Book cover: a profession and its secrets

We have to admit that we also judge a book by its cover. Or better said: The cover is usually the first contact we have with a book and is, therefore, something that we notice the fastest. This is another reason why designing a book cover is not an easy task.

How does a book cover designer actually work? What kind of research is behind this particular graphic activity and which impressions inspire the design? Driven by this curiosity, we contacted Maurizio Ceccato – comic artist, designer, editor, illustrator, bookseller and of course book cover designer – and asked him a few questions.

In the past 25 years, Maurizio Ceccato has designed book covers for over 30 different publishers. He started designing the covers for Castelvecchi Editore and Malatempora in the mid-1990s. Over the years he has worked for Fazi, Elliot, Laterza, Hacca, Arcana and many others worked.

Maurizio, let’s start with a little “history”: You started out as a comic artist. How did you come to design covers for various Italian publishers over the years?

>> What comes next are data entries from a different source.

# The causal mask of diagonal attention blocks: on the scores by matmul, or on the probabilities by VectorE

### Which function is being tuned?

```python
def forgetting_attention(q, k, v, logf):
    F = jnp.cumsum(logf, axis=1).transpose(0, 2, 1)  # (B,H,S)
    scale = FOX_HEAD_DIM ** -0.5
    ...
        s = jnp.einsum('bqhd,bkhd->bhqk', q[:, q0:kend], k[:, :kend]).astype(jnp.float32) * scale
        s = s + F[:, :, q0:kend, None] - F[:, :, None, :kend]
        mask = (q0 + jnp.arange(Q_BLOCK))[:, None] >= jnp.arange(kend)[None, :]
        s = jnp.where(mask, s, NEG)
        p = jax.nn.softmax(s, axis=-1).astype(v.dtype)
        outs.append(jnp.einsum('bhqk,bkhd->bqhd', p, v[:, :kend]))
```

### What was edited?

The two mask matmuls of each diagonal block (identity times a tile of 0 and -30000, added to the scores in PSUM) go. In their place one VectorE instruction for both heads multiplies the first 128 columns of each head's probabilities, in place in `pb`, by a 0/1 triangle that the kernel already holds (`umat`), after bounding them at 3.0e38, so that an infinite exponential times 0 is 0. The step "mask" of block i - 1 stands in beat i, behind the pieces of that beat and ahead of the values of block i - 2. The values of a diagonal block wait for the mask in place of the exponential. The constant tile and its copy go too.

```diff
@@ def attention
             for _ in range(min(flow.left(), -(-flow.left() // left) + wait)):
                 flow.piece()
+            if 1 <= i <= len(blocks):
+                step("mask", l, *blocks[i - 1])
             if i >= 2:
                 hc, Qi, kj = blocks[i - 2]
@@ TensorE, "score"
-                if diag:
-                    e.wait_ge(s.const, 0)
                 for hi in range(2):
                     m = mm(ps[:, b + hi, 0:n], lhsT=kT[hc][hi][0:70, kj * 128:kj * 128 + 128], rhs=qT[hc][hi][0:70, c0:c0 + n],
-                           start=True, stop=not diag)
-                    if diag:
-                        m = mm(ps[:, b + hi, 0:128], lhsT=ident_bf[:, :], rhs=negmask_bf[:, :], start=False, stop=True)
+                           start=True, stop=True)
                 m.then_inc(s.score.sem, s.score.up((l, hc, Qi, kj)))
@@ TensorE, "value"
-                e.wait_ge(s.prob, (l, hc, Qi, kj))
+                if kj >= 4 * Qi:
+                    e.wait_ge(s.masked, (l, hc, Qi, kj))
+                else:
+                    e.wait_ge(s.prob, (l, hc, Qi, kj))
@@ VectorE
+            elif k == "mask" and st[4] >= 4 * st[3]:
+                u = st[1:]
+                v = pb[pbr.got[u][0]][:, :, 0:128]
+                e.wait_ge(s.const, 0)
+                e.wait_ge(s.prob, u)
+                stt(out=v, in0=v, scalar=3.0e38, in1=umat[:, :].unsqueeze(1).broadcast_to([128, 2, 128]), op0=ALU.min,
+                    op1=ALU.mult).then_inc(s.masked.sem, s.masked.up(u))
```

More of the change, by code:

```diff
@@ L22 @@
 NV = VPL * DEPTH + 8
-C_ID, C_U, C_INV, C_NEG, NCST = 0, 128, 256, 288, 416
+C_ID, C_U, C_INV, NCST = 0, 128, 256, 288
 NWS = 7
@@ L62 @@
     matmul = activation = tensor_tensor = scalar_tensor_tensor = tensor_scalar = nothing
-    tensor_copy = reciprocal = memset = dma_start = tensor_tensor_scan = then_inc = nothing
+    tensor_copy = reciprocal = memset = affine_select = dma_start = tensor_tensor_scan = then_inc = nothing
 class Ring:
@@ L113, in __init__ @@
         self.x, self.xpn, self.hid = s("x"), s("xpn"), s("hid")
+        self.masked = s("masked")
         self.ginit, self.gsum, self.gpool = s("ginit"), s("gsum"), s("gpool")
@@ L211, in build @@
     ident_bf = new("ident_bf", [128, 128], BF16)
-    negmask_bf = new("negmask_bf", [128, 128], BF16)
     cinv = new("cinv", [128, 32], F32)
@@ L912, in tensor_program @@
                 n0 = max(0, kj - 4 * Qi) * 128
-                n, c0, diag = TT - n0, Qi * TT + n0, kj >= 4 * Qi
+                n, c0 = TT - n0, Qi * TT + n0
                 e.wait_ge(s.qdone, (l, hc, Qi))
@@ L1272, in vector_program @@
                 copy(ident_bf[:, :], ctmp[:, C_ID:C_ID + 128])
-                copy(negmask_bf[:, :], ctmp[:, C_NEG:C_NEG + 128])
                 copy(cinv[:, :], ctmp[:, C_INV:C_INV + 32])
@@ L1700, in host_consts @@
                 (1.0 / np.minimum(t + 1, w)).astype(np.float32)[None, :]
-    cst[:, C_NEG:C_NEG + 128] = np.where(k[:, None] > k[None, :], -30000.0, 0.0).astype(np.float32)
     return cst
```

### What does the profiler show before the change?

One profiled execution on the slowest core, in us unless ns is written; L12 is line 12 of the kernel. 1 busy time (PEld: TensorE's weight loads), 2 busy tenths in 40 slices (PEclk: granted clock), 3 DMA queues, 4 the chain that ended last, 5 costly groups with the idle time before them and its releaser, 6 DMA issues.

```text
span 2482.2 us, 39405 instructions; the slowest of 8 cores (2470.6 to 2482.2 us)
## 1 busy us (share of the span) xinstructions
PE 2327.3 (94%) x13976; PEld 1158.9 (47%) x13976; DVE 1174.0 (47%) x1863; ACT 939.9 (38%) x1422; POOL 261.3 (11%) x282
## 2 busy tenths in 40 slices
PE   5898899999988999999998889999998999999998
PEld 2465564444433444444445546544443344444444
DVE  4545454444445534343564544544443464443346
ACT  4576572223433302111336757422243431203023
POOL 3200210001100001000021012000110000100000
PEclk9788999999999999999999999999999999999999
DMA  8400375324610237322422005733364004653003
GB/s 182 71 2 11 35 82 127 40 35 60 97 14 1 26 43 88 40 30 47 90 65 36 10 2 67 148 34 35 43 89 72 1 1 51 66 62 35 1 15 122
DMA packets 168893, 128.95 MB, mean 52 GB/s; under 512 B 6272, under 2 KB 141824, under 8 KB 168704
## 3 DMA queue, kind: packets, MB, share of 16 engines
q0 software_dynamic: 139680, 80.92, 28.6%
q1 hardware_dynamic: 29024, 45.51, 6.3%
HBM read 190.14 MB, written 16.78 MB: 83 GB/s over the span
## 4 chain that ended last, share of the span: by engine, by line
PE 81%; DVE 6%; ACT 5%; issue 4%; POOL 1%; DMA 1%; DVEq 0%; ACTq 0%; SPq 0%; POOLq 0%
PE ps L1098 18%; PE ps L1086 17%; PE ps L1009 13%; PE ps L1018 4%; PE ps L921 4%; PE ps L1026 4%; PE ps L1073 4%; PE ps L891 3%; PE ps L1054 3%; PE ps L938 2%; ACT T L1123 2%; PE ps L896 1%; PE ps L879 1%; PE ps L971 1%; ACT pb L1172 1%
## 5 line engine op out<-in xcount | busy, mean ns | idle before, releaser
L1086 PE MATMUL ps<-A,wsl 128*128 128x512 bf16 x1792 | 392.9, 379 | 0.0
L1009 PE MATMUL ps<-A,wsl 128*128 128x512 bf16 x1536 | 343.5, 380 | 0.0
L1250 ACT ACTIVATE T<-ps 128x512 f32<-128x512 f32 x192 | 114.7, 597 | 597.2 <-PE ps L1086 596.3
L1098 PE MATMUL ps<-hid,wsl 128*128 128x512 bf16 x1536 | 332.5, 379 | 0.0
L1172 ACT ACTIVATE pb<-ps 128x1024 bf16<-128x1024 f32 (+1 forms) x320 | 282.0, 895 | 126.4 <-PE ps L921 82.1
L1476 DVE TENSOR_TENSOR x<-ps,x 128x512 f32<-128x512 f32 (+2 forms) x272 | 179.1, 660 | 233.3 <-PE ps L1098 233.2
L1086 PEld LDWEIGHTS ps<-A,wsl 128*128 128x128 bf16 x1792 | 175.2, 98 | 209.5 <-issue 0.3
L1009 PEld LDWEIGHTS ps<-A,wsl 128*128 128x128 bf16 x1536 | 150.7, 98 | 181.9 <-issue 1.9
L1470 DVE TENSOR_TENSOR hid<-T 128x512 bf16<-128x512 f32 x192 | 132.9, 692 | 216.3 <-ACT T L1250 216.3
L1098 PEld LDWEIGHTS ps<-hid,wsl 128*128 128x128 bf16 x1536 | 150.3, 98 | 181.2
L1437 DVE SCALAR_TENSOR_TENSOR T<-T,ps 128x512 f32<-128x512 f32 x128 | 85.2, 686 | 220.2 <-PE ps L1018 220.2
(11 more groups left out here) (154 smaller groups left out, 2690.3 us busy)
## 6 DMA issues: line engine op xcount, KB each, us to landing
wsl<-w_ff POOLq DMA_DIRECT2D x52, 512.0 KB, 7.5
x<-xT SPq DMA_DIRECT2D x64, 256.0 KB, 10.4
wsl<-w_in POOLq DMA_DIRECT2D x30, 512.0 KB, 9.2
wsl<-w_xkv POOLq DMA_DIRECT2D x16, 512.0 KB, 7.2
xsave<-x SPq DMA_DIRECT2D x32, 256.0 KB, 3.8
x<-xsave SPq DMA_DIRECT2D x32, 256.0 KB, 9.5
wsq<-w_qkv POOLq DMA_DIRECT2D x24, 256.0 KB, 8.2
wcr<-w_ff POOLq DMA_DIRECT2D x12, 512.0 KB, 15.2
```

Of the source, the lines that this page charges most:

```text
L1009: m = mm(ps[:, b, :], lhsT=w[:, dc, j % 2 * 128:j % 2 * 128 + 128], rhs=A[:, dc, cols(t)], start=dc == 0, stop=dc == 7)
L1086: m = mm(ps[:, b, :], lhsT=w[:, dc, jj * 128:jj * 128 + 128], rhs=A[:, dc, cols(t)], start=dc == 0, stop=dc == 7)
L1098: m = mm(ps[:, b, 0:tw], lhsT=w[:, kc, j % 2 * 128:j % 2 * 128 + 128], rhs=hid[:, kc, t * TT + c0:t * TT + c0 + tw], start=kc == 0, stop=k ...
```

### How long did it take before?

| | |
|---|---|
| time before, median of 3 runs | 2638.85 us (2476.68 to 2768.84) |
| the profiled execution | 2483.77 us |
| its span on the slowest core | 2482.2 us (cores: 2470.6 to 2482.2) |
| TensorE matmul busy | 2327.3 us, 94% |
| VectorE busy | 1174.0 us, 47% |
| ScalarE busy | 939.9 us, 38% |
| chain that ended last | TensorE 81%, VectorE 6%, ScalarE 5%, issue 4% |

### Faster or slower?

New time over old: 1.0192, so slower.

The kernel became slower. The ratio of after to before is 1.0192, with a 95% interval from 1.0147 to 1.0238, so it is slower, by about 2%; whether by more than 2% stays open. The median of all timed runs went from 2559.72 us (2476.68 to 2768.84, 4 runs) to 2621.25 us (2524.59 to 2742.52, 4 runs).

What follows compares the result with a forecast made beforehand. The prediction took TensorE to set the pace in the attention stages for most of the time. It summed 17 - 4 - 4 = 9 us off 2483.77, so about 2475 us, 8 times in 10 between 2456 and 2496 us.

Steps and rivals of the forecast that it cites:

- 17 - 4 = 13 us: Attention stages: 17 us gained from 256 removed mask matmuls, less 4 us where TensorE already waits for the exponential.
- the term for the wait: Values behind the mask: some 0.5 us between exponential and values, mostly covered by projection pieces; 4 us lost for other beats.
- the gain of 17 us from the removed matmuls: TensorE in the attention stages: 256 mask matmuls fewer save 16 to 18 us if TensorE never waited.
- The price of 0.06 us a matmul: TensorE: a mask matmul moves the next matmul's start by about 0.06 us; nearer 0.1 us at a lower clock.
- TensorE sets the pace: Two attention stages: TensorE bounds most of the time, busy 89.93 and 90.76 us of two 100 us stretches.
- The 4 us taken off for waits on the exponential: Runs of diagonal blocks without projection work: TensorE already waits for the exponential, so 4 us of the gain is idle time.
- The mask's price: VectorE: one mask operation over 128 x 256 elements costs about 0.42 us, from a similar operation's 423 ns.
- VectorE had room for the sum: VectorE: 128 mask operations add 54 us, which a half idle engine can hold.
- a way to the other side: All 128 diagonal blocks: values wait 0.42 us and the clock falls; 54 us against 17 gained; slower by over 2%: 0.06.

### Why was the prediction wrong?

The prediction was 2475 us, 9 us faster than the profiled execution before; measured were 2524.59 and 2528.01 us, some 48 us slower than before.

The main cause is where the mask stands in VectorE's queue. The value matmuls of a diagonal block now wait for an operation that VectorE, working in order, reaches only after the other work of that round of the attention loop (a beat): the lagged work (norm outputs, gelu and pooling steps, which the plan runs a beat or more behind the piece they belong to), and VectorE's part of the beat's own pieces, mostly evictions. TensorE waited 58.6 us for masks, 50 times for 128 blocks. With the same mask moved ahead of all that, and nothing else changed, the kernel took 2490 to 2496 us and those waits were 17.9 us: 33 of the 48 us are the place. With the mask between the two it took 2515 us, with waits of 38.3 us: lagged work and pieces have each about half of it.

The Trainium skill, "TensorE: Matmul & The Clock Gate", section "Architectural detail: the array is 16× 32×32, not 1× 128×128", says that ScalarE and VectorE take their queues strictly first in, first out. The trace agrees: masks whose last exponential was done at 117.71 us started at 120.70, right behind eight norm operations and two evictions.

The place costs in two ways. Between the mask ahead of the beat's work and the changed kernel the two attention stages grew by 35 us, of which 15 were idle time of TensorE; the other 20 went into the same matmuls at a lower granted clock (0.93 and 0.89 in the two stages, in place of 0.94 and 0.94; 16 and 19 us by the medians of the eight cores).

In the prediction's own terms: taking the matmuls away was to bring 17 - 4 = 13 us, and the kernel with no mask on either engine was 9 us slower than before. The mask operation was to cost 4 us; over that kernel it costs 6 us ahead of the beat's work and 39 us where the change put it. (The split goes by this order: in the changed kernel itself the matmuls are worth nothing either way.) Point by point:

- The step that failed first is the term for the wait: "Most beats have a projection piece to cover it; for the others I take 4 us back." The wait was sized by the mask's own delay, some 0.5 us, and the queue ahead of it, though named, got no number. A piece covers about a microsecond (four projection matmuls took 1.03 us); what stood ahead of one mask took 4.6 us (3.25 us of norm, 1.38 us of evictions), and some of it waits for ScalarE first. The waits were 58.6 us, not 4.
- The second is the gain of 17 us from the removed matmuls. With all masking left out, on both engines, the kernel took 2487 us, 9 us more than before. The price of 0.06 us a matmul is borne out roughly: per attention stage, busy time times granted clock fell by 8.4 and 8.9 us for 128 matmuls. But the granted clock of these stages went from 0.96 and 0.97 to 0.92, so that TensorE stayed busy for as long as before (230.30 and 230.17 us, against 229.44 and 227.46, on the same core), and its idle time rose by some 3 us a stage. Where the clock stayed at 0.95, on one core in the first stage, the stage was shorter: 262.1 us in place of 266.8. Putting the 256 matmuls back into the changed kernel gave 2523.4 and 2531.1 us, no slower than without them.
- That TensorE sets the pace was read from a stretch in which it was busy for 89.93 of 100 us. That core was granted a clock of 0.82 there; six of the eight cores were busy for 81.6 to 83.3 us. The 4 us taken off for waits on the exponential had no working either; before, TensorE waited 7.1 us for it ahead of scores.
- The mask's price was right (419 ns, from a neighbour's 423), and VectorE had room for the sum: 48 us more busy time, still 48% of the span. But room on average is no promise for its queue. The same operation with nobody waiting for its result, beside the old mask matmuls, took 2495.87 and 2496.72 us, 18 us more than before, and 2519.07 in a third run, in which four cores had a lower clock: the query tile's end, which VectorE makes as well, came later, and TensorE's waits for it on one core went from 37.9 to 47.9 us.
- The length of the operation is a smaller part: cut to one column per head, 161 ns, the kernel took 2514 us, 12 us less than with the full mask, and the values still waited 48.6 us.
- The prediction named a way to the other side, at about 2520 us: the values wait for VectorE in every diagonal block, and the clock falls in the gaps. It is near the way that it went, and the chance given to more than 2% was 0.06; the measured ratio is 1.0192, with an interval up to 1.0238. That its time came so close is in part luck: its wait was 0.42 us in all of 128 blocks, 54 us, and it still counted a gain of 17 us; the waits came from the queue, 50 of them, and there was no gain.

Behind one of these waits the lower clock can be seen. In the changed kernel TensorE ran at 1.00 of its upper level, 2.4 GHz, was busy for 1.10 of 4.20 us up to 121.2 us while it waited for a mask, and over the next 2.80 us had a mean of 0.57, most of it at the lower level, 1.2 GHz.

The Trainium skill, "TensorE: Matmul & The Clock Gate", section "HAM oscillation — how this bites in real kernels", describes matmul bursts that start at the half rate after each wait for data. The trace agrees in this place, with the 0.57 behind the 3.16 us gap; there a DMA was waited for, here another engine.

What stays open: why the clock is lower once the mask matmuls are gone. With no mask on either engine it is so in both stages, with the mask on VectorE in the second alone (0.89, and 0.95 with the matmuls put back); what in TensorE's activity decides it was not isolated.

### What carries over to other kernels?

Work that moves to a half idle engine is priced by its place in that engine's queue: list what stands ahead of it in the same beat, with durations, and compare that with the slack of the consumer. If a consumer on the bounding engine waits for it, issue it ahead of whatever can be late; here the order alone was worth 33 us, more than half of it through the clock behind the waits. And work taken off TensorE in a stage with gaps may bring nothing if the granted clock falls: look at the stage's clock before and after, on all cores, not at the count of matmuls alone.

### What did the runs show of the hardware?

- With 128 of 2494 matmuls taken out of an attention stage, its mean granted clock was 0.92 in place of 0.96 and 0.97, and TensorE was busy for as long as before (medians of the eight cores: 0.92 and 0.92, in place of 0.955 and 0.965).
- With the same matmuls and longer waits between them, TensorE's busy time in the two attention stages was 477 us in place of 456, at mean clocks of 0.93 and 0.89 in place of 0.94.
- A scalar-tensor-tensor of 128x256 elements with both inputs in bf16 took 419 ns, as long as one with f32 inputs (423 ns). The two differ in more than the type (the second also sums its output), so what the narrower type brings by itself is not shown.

I didn’t work as a graphic designer from the start. I got stuck in this profession after using drawing boards for many years – equipped with pencil and ink. In the beginning, I dealt with comics and illustrations, which I haven’t given up until today. Let’s put it this way: I don’t see the work of a graphic artist as anything other than that of a comic artist or illustrator, because in all cases it is always about the search for images.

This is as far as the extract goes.